Read more: How to Tell if Now Is a Good Time to Ask for a Raise

2. Know What Others are Getting

Before you ask for a raise, you’re going to need to know what kind of raise is reasonable. Check sites like PayScale.com and GlassDoor.com to get an idea of the industry standard for your position, then consult your colleagues to see what the story is internally. For women, that means making sure to check with your male mentors as well. As MONEY’s Margaret Magnarelli writes, female employees tend to be underpaid relative to their male counterparts, and often remain unfairly compensated because they compare salaries with female colleagues who are also underpaid. Gathering a broad cross section of salary data can help break through the ceiling.

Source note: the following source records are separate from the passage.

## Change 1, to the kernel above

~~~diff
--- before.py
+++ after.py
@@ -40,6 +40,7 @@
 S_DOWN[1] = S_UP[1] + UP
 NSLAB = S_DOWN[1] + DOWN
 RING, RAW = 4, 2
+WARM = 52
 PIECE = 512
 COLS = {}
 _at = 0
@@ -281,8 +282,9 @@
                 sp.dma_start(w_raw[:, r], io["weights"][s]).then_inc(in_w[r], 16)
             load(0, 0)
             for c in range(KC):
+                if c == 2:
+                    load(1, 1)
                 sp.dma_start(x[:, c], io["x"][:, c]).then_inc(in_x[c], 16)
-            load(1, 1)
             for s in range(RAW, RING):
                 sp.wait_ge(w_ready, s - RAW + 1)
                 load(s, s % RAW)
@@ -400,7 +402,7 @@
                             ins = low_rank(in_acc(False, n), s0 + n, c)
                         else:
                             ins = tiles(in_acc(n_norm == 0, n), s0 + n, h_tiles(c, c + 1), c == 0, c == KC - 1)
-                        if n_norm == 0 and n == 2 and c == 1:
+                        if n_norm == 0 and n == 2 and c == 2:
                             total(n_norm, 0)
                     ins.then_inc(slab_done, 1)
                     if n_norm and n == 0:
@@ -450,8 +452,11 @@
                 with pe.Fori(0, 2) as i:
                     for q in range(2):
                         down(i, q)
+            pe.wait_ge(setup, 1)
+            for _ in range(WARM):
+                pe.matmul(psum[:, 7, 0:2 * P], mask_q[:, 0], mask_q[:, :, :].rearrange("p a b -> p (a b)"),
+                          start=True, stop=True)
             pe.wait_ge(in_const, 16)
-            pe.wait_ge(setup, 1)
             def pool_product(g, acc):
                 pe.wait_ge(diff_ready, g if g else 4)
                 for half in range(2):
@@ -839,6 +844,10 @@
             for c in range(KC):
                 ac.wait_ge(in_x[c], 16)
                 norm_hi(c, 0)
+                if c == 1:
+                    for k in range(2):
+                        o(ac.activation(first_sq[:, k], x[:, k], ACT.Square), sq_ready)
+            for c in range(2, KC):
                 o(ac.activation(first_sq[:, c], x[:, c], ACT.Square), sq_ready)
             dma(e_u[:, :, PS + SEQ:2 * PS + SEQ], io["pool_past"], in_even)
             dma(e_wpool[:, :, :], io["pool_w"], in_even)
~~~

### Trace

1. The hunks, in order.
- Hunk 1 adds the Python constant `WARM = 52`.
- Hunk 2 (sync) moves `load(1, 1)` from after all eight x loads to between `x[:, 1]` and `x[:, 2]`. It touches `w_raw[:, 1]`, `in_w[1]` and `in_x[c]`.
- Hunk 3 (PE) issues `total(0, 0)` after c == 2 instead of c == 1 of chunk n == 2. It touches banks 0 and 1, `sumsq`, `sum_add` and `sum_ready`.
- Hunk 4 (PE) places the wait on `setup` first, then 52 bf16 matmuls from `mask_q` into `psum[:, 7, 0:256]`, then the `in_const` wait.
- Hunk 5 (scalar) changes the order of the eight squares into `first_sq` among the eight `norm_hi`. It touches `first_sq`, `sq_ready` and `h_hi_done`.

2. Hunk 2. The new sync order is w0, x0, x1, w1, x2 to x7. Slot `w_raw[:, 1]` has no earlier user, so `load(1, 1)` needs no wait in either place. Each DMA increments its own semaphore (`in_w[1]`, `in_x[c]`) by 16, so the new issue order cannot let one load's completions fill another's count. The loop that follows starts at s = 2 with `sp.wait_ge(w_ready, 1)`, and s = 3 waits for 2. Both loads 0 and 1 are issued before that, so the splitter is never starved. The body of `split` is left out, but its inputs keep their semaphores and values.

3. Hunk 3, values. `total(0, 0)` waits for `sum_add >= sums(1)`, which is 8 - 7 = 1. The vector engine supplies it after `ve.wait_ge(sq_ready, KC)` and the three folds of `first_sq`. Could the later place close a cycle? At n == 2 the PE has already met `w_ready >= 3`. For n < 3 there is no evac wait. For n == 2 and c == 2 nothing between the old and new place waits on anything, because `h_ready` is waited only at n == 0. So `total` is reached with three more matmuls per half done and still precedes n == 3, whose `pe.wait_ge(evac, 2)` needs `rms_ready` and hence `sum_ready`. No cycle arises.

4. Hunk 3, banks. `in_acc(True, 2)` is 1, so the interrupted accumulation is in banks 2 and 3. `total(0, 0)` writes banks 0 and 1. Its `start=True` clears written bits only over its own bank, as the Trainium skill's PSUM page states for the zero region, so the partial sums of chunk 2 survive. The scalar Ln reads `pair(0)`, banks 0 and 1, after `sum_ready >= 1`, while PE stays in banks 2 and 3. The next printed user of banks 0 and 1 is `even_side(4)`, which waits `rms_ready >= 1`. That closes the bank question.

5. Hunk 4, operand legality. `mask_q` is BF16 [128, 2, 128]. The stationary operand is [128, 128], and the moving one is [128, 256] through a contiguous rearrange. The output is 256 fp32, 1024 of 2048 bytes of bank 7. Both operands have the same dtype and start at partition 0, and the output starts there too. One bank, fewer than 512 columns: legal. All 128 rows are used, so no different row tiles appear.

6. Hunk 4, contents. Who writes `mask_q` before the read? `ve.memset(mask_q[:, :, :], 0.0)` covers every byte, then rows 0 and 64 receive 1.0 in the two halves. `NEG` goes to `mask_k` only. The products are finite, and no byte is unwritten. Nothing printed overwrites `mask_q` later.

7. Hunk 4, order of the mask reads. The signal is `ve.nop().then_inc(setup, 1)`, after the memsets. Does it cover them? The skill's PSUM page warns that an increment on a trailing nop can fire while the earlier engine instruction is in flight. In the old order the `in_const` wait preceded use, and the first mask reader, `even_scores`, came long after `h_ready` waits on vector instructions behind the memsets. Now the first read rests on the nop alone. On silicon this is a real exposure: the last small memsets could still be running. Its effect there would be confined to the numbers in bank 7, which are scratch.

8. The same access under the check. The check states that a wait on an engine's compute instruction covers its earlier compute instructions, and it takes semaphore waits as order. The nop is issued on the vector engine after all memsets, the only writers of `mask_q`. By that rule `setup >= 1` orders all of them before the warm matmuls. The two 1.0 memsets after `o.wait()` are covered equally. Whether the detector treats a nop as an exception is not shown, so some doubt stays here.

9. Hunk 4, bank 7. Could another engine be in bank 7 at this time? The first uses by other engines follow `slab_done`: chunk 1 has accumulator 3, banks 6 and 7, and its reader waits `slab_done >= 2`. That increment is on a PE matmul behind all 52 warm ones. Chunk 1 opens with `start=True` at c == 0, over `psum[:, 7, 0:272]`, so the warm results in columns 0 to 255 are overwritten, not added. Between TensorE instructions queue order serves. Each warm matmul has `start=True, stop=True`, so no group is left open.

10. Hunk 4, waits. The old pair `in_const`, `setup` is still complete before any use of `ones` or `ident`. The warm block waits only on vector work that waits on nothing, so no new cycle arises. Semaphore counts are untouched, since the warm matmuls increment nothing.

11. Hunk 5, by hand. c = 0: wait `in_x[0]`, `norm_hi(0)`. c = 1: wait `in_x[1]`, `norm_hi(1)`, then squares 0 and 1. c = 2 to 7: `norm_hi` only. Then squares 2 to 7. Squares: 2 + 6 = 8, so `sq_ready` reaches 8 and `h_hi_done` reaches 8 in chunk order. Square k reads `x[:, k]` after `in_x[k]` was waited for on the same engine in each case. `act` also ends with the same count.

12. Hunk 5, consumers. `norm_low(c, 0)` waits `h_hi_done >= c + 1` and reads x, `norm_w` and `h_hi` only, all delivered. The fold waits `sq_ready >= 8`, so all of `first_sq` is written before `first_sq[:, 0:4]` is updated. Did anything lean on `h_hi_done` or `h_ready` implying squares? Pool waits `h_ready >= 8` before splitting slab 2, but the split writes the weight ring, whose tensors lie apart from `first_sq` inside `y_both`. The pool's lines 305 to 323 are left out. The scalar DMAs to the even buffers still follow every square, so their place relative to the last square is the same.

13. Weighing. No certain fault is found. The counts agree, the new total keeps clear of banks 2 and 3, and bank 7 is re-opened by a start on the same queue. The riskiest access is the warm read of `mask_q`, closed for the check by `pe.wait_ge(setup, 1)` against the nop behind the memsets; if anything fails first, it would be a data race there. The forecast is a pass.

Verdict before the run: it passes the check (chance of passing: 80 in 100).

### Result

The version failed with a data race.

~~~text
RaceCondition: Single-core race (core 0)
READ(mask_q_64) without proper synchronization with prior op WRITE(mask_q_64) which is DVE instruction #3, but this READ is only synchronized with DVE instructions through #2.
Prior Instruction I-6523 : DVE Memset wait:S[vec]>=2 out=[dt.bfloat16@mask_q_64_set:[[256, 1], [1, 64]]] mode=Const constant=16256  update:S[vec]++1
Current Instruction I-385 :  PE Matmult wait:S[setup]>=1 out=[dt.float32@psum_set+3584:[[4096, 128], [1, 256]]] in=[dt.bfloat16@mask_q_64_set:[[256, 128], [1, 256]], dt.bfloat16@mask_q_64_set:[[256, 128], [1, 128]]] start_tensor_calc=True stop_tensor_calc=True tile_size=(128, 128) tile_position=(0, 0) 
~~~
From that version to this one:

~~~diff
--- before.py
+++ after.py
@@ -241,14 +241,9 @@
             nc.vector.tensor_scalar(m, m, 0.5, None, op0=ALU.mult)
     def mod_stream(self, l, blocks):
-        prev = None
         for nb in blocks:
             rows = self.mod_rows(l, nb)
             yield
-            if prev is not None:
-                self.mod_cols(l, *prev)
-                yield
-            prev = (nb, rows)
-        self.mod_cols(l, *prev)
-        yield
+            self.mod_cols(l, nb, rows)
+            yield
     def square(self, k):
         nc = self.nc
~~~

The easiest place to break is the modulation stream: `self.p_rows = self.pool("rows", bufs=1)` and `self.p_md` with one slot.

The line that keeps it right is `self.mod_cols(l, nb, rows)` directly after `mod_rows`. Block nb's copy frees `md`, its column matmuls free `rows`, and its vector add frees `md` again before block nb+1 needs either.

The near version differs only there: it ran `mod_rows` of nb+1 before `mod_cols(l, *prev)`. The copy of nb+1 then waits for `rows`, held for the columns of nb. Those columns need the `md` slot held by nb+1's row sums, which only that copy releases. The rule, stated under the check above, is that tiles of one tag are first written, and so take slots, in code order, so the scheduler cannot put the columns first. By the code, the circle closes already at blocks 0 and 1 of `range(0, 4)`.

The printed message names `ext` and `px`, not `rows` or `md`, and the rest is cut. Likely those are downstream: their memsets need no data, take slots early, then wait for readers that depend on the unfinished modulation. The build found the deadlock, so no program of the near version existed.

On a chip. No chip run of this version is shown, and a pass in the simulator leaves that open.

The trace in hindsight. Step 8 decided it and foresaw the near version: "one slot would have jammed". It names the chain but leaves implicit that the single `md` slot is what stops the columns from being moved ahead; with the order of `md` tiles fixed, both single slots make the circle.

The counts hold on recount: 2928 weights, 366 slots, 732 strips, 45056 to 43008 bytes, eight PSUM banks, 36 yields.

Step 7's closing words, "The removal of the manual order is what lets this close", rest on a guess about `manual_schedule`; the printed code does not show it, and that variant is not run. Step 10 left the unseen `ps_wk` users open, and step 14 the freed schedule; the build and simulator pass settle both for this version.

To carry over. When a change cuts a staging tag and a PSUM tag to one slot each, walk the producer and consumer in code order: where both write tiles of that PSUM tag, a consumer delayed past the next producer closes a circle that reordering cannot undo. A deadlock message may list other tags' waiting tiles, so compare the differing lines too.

Read more: The Foolproof Way to Make Sure You Land a Big Raise This Year

3. Be Able to Prove You’re Better than Average

The 3% average bump that Mercer projects isn’t bad, but being better than the norm can be very lucrative. In 2014, Mercer said the highest-performing employees received a 4.8% raise—more than 2 percentage points higher than the average for that year. How do you show you’re the best of the best? Gather a portfolio of past endorsements and ask satisfied clients to write testimonials. Then do your best to quantify your accomplishments so that your boss has the hard numbers as well.

Read more: 5 Ways to Get a Big Raise Now

4. Identify Your Added Value

Think about what you do that no one else at the office can do—either where you’ve particularly excelled or what highly marketable skill you bring to the table—and then frame your ask around this added value. Jim Hopkinson of SalaryTutor.com suggests framing your requests as follows: “Not only do I have [all the standard requirements that everyone else has] + but I also possess [the following unique traits that make me worth more money].”

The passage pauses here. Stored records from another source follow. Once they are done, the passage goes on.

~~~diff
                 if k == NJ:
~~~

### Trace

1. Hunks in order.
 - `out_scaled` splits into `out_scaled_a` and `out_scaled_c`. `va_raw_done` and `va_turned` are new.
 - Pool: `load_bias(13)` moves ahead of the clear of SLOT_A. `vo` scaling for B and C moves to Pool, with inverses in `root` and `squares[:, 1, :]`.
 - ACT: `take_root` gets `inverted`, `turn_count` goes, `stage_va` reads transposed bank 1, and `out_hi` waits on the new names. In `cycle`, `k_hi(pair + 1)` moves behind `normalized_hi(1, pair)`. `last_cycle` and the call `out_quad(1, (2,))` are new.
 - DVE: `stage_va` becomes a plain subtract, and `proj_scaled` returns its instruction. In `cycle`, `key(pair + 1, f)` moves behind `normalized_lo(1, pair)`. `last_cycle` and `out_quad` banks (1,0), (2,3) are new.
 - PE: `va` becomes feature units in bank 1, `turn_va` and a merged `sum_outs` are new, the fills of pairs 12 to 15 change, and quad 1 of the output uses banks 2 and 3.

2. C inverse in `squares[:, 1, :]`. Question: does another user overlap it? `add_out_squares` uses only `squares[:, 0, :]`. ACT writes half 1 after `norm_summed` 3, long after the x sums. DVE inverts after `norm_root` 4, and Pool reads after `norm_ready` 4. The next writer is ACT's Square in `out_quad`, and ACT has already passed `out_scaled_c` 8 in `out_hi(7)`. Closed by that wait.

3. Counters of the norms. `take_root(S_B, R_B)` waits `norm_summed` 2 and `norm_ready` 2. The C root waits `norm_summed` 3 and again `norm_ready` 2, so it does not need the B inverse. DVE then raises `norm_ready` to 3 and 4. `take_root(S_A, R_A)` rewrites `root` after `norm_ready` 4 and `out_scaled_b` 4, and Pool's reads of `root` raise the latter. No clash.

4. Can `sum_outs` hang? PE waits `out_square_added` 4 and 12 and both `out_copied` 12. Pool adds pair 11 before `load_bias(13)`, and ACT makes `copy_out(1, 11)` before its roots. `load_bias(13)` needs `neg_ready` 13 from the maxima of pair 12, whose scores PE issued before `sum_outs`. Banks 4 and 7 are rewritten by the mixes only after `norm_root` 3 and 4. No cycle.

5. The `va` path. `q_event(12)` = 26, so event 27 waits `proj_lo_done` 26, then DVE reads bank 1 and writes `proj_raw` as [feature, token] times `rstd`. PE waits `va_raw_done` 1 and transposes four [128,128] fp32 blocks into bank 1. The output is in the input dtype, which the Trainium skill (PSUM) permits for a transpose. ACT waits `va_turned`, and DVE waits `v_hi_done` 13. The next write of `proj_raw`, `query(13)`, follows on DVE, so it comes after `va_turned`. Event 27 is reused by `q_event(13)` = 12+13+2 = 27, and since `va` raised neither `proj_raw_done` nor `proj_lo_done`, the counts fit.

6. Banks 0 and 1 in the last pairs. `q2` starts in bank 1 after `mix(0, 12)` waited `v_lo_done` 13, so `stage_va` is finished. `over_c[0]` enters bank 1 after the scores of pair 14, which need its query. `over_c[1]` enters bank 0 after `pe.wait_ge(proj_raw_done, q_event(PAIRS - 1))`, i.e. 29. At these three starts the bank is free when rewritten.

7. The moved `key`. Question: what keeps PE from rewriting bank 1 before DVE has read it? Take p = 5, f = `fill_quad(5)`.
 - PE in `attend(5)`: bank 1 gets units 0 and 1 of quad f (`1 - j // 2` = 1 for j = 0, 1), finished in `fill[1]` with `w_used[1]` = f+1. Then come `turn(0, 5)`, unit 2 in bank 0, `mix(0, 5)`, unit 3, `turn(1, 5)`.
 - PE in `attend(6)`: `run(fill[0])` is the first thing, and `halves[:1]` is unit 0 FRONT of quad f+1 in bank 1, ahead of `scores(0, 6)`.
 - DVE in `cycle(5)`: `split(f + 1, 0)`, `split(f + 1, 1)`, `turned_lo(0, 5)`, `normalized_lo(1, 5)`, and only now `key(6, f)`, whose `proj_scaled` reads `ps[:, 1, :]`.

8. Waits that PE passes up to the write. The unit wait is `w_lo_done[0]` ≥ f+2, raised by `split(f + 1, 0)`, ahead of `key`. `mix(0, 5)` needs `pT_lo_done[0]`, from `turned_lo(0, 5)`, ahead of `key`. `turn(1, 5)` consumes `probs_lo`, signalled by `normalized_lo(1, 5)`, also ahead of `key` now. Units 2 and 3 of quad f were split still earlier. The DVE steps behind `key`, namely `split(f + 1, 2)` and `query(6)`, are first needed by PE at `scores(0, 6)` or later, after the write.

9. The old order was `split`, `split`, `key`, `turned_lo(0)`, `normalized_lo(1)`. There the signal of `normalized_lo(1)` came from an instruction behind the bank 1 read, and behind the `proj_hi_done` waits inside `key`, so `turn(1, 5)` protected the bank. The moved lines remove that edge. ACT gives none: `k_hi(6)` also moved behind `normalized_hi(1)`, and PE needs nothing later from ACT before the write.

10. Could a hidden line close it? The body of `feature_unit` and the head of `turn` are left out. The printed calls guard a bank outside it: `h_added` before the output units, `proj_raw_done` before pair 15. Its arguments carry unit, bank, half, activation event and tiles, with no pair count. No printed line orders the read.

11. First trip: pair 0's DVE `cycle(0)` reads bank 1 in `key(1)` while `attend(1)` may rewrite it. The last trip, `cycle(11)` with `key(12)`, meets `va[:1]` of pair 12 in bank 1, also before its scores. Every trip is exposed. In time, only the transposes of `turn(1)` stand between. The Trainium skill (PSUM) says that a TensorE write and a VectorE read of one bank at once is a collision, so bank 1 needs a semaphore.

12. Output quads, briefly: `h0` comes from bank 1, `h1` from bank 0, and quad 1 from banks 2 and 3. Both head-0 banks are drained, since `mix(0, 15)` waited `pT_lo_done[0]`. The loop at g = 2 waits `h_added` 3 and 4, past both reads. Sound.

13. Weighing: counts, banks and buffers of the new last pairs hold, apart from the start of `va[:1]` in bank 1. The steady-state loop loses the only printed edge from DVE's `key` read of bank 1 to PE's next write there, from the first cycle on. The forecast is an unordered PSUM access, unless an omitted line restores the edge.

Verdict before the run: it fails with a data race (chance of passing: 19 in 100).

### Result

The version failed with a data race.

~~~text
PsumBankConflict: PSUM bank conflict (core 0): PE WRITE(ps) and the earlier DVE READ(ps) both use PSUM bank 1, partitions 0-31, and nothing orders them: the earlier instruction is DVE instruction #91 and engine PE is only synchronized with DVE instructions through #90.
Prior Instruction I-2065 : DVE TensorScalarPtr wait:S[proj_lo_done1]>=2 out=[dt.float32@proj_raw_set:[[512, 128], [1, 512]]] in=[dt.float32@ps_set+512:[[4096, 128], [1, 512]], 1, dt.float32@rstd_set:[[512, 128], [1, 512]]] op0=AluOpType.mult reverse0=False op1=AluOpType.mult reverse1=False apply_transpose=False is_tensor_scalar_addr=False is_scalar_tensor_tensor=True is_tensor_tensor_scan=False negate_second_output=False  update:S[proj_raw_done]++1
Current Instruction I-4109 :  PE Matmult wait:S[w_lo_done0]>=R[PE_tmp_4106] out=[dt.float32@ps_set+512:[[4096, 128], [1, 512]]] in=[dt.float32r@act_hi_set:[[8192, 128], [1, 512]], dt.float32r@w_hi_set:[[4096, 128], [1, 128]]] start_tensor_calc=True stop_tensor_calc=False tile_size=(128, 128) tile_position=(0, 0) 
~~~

Read more: The Secret Formula that Will Set You Apart in a Salary Negotiation

5. Just Ask!

As Wayne Gretzky said, you miss you 100% of the shots you don’t take. According to CareerBuilder, 56% of workers have never asked for a raise, which is a shame because 44% of those who did ask got the amount they asked for, and 31% still got some kind of salary boost. It might seem daunting to ask for more money with the economy still in recovery mode, but job openings are the highest they’ve been in a decade, almost three-quarters of employers say they’re worried about losing talented workers, and raises are gradually getting larger. Being assertive can be scary, but don’t let fear stand in the way of a bigger salary.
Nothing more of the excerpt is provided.